Japanese corporates face bumpy ride in SE Asia infrastructure projects, warns S&P

July 28, 2014

TOKYO –A confluence of Southeast Asia’s need for new investment in infrastructure and Japanese Government efforts to crank up Japan’s economy is encouraging Japanese companies to pursue infrastructure projects in the region – but there are challenges ahead, says ratings agency Standard & Poor's in a new report.

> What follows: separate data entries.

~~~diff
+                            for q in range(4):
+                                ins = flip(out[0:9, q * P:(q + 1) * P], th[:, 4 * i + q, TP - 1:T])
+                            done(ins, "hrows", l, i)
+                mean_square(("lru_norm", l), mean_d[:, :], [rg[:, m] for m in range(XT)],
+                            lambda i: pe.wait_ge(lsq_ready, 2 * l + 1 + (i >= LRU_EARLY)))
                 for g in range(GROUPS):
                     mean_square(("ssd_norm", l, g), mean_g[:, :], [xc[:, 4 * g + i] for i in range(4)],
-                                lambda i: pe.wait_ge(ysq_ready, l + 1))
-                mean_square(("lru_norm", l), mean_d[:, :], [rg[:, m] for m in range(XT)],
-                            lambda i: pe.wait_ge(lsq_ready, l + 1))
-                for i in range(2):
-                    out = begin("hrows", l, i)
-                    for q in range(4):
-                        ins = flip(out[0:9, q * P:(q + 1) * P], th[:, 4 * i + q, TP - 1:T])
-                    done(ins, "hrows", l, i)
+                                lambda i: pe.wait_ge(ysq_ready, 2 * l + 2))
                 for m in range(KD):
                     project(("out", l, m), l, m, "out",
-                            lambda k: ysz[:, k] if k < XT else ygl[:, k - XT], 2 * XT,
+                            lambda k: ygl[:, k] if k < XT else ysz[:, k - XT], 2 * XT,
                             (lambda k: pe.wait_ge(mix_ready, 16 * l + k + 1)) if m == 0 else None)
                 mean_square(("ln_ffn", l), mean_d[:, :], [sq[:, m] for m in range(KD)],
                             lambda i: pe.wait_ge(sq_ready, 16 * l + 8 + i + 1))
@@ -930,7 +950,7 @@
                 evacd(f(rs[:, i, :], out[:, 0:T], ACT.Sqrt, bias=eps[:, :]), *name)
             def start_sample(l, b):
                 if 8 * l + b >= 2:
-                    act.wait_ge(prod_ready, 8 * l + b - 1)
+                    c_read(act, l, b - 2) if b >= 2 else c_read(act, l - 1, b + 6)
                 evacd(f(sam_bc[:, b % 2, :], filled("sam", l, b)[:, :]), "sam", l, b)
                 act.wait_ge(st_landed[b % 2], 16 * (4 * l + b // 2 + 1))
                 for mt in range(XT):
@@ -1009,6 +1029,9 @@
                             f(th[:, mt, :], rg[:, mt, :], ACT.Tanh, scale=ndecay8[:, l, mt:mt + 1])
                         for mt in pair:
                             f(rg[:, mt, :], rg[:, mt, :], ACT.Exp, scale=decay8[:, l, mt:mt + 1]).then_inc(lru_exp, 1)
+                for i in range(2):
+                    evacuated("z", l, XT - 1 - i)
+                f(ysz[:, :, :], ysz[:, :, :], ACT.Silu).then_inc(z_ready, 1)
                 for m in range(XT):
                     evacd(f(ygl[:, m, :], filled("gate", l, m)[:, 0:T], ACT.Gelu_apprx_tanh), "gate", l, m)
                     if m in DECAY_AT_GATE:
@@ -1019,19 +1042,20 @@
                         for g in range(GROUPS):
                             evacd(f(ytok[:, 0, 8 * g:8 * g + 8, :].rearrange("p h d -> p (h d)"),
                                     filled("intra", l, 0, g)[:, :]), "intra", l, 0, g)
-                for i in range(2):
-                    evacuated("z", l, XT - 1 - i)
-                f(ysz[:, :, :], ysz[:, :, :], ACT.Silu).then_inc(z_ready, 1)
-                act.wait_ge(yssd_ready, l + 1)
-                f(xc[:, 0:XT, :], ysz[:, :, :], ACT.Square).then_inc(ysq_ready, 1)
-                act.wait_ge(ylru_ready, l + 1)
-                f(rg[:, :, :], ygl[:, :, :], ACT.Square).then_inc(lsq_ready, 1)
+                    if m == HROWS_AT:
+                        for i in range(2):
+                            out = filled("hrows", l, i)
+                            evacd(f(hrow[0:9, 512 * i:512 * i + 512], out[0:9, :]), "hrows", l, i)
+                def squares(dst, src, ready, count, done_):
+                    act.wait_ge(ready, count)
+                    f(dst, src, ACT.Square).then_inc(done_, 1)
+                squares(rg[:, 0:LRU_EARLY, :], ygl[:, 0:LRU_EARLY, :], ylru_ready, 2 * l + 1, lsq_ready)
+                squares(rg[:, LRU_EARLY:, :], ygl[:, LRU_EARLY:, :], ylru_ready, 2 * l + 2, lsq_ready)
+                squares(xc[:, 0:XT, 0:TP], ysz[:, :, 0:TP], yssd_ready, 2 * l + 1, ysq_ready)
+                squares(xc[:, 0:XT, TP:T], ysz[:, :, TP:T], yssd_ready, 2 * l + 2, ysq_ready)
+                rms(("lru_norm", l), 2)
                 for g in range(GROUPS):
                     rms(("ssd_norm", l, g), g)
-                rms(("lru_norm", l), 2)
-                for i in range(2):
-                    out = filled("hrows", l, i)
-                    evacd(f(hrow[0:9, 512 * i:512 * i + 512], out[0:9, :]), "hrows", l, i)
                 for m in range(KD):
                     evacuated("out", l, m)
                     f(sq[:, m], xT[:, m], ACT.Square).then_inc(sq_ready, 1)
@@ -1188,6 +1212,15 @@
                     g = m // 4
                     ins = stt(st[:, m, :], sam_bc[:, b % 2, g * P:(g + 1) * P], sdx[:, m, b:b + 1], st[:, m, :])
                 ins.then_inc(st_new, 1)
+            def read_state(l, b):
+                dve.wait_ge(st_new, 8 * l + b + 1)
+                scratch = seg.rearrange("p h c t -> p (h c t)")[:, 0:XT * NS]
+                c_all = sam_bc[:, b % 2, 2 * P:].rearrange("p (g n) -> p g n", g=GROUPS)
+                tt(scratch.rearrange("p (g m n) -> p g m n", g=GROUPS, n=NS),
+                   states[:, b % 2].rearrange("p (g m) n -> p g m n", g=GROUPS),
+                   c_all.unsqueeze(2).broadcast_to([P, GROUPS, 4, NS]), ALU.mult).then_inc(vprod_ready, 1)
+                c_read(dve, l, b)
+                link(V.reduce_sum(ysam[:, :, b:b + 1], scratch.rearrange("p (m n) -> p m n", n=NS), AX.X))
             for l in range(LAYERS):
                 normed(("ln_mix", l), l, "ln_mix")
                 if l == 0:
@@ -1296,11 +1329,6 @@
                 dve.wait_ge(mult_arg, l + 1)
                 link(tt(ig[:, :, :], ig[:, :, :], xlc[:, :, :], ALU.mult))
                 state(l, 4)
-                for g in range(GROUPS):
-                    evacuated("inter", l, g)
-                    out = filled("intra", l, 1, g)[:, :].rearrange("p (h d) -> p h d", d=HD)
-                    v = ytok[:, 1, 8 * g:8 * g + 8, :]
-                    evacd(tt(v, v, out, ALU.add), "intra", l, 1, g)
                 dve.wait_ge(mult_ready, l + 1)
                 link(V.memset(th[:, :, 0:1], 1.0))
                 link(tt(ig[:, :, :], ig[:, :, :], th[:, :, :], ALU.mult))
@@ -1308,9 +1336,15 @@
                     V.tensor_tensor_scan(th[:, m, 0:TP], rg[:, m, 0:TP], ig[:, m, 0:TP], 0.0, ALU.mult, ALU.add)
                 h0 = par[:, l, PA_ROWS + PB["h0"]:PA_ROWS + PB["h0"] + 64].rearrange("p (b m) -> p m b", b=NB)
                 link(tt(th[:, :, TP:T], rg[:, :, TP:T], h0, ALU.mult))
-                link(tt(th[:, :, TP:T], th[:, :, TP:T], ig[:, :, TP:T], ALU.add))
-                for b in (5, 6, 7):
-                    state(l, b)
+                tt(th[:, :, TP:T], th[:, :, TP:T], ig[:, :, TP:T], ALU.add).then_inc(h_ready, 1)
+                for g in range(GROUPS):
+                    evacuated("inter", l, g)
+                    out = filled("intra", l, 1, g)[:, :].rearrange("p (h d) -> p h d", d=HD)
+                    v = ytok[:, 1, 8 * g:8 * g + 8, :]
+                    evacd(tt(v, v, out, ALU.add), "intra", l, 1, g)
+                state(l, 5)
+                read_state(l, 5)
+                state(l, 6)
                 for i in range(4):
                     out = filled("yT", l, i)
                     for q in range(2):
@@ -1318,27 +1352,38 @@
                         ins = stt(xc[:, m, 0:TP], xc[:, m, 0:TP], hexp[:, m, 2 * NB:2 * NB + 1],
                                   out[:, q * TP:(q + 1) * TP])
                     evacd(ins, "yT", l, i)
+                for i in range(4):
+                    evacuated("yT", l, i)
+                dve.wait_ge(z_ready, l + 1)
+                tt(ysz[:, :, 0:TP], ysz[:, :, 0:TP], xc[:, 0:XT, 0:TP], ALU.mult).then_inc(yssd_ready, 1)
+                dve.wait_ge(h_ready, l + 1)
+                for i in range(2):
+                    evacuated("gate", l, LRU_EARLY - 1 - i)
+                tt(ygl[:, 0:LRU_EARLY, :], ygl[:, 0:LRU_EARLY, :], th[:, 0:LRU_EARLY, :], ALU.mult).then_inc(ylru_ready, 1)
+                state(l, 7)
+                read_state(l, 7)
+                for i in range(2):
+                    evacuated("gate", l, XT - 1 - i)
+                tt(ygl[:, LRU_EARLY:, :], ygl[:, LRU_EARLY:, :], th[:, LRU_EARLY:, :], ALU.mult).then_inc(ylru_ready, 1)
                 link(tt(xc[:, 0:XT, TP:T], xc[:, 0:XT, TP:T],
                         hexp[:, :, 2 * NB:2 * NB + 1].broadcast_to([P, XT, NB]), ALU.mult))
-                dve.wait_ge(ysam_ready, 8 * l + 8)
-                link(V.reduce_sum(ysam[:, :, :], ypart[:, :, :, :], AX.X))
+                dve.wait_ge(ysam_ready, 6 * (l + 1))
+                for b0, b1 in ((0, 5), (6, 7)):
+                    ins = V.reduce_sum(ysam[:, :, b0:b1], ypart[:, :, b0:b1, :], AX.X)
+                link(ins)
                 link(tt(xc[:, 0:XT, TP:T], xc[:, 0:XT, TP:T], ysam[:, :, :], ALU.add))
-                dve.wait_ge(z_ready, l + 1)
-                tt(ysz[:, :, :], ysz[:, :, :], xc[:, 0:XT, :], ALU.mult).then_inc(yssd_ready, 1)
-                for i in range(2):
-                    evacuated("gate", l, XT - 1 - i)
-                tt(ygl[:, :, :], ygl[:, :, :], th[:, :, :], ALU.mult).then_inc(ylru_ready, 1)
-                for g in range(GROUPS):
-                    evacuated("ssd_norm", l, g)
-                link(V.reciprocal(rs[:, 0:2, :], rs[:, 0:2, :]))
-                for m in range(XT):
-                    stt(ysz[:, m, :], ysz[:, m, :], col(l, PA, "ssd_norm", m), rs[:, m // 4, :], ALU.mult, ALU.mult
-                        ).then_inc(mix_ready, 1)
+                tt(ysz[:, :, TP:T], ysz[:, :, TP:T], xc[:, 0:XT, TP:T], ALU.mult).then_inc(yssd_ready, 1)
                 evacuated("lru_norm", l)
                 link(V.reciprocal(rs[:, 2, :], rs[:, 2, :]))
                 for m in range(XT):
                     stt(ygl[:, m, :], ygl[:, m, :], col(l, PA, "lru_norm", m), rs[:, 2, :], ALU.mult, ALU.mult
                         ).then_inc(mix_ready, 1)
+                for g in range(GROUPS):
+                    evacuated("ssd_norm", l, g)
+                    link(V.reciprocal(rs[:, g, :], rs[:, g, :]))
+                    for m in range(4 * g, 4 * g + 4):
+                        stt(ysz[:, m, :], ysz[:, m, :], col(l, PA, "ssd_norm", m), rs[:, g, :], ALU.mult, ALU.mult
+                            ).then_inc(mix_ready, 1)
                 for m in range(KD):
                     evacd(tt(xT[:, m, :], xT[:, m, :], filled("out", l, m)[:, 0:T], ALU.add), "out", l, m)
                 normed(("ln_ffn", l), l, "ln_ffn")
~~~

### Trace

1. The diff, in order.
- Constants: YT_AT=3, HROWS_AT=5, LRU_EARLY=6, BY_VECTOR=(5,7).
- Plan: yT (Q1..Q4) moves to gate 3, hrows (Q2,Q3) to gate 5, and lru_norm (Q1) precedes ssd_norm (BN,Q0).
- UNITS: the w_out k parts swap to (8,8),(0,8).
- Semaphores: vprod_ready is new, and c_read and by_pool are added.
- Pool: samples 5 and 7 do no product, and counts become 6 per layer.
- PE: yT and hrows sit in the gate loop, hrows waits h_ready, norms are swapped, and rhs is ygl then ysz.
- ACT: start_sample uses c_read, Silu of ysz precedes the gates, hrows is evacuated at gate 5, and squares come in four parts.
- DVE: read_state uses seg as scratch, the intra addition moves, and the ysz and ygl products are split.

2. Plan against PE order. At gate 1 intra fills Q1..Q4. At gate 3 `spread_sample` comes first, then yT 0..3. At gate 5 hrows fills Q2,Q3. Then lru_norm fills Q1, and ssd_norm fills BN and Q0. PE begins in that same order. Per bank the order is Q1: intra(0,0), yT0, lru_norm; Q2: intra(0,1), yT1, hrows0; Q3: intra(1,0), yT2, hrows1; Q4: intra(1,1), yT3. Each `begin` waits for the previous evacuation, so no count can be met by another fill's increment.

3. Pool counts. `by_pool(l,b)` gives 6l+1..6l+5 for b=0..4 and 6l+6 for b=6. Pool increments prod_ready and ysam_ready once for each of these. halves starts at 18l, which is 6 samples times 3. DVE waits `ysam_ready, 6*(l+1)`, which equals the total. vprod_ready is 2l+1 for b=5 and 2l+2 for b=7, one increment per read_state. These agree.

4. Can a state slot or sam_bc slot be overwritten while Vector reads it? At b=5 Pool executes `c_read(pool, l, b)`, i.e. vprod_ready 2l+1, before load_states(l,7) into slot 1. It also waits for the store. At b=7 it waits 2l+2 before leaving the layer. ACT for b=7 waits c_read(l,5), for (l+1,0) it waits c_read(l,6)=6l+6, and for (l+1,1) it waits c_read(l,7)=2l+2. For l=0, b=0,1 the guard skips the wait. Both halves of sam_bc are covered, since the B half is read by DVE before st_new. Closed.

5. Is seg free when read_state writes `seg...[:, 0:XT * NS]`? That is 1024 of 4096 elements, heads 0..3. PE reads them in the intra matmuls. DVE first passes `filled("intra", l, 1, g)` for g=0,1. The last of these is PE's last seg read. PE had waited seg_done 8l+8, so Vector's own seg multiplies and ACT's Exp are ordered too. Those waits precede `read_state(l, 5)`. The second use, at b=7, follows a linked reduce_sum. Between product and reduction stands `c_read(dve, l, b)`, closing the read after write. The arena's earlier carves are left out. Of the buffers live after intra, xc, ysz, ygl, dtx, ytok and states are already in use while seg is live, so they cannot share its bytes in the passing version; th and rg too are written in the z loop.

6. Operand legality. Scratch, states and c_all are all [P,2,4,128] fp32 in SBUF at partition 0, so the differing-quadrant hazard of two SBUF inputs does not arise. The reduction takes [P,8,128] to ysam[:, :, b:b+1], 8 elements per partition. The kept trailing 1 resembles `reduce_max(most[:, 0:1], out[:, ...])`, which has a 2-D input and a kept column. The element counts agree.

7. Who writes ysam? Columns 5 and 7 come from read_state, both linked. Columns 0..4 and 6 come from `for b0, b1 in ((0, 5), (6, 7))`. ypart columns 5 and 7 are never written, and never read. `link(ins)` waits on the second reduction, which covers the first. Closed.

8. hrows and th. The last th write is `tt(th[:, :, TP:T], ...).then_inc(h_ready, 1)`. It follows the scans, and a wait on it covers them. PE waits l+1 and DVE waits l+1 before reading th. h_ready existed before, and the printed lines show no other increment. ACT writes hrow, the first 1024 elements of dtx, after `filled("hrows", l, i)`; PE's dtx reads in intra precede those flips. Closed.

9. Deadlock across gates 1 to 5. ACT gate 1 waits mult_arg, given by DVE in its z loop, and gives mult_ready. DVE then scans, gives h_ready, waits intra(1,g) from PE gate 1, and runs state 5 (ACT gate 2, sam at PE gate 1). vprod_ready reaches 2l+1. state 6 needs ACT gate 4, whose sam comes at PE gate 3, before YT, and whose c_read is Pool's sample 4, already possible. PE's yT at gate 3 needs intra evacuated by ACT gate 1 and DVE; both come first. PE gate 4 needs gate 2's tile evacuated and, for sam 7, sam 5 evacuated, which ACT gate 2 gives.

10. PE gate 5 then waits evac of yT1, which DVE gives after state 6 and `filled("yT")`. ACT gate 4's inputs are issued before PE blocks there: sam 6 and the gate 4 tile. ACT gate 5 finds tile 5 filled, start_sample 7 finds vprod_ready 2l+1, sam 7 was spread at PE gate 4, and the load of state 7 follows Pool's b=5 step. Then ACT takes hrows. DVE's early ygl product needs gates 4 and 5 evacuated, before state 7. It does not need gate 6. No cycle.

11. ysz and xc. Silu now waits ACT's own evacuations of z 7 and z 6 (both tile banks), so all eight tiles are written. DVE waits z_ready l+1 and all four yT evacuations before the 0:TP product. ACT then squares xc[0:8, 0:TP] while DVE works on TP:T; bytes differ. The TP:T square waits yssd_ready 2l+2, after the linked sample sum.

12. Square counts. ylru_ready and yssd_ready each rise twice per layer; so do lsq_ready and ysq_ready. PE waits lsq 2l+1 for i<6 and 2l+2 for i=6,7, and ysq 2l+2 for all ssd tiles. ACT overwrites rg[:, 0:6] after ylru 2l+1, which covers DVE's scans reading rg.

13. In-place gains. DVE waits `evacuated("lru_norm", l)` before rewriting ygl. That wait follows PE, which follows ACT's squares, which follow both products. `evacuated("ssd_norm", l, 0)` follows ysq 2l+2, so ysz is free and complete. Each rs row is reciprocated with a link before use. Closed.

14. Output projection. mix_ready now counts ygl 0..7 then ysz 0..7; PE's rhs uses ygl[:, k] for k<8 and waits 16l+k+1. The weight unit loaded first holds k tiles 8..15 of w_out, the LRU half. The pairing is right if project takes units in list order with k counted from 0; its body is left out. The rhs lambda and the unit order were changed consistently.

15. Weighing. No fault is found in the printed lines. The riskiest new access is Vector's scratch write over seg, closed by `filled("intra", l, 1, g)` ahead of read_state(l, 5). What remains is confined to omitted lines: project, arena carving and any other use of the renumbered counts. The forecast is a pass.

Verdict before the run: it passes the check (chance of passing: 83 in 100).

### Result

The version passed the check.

“Infrastructure requirements in Southeast Asia include power plants, transmission and distribution facilities, and intra-city transit systems,” says the report. “Such projects are a promising source of income for Japanese corporates at a time when most domestic technology companies are losing their competitiveness in export-oriented high-tech hardware businesses.
“Because infrastructure projects have become larger and more complex, Japanese companies are working together, in consortium, to secure more contracts in the region. However, Southeast Asia's growing infrastructure business is attracting plenty of competition from larger Western rivals, which have stronger customer bases and better track records, and from highly cost-competitive Chinese and Korean rivals.
“Standard & Poor's believes Japanese capital goods companies, core players in consortia, will need to strengthen their risk management systems and improve their profit margins, with a shift to more stable operational and after-service business from hardware sales, to offset higher business risk in such projects and to maintain their creditworthiness”.
The report says that, until now, Japanese consortia have raised adequate financing in the form of project loans from lender banks, including Japanese megabanks, and direct lending from export credit agencies.
“However, as funding requirements grow to meet the demands of larger projects, new regulatory requirements may force key Japanese banks to become more cautious and restrict funding in the medium term, S&P says. “Consequently, finding new sources of financing would become a fresh challenge.
“Recently, we have seen signs that Japanese pension funds and second-tier banks aim to enter the market as new funding providers. However, we believe they will find this difficult and will take time to realise their aspirations.”  www.standardandpoors.co.jp (ATI).